Kaki Reham
Department of Medicine, King Abdulaziz University, Jeddah, Saudi Arabia.
Department of Infectious Disease & Infection Control and Environmental Health, King Abdulaziz University Hospital, Jeddah, Saudi Arabia.
Access Microbiol. 2024 Sep 30;6(9). doi: 10.1099/acmi.0.000826.v4. eCollection 2024.

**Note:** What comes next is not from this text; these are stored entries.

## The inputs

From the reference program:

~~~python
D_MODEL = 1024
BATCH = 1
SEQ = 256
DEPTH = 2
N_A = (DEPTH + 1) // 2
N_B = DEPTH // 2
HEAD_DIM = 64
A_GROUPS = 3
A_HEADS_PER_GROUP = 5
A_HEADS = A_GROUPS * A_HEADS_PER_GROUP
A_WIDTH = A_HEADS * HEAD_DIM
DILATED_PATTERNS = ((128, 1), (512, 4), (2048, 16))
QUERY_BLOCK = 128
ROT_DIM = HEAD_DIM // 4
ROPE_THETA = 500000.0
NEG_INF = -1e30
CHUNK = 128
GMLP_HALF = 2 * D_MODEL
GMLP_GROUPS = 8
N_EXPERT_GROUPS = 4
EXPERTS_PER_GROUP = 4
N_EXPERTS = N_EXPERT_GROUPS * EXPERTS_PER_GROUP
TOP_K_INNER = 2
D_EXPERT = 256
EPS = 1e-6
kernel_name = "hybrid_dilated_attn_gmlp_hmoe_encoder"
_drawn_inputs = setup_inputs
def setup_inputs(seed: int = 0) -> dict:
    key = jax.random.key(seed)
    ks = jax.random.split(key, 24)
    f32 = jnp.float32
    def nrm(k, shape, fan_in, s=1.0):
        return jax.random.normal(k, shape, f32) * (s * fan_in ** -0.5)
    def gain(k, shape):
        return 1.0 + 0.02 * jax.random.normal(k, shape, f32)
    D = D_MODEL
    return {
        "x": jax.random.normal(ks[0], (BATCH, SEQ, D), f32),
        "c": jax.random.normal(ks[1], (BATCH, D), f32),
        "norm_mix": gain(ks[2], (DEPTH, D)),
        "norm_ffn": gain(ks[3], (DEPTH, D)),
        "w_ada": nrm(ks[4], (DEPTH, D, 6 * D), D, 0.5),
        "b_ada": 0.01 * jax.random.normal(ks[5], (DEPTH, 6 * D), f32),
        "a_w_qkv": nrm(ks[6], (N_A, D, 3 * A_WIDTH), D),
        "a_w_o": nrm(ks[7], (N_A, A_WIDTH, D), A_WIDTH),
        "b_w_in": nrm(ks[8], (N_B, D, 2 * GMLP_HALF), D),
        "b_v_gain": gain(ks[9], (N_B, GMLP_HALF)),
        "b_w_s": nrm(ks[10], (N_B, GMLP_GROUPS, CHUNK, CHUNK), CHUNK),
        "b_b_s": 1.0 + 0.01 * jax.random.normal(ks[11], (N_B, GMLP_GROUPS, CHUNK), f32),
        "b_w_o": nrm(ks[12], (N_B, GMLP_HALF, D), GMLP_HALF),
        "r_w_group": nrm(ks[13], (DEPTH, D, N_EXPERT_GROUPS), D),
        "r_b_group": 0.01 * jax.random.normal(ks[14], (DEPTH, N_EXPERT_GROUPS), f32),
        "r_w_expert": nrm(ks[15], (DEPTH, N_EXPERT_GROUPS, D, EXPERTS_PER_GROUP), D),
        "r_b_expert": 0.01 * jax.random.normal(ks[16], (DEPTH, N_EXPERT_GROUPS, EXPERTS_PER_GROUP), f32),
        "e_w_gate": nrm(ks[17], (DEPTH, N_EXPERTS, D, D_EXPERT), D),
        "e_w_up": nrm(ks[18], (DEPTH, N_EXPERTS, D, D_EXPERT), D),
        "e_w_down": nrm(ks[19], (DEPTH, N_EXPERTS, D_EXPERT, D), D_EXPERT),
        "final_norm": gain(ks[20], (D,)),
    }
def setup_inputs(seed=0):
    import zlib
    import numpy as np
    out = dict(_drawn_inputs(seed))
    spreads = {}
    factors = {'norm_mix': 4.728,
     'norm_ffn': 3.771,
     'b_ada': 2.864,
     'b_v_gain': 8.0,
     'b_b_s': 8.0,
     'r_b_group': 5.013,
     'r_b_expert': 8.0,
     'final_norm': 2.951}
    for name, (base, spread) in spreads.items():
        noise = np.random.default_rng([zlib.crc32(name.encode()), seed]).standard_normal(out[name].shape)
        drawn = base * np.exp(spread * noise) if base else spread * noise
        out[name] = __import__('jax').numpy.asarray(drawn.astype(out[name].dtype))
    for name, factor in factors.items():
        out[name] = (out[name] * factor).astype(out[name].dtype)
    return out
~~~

There are many multidrug-resistant isolates of the nosocomial pathogen, , causing severe healthcare-acquired infections in terminally ill patients with high mortality and morbidity rates. This study aims to retrospectively analyse bacteraemia (ABB) cases in Saudi Arabia, where the information is sparse regarding the prevalence, risk factors, clinical disease, antibiotic regimen, antibiotic susceptibility, treatment outcomes and mortality associated with this infection. A retrospective chart review was conducted between 1 January 2015 and 31 December 2022 to identify all patients aged 14 years and above with ABB. Demographic and clinical data, as well as results from laboratory analyses, were collected from patients' electronic charts. Statistical analyses were performed on the data to identify factors associated with 90-day mortality. Of the 122 ABB cases, 71 (63.4%) died. The factors that were found to be associated with 90-day mortality were the Charlson Comorbidity Index, Pitt bacteraemia score, quick Sequential Organ Failure Assessment score (<0.001 for each), hospital ward (<0.02), short duration of antibiotic treatment (<0.01) and higher age (<0.05). The most common source of infection was central line-associated bloodstream infection in 52.7%. Also associated with mortality were inappropriate antimicrobial therapy (<0.02) and empirical use of colistin (<0.05). In many patients, ABB was caused by carbapenem-resistant [(CRAB), 69.6%], and 74.4% of those patients died. To prevent ABB-associated mortality, an appropriate regimen and duration of treatment are necessary. Hospitals should also practice proper hygiene to prevent the spread of ABB. CRAB is a growing threat in hospitals in Saudi Arabia, especially in the critical care setting, and carries a very high risk of mortality.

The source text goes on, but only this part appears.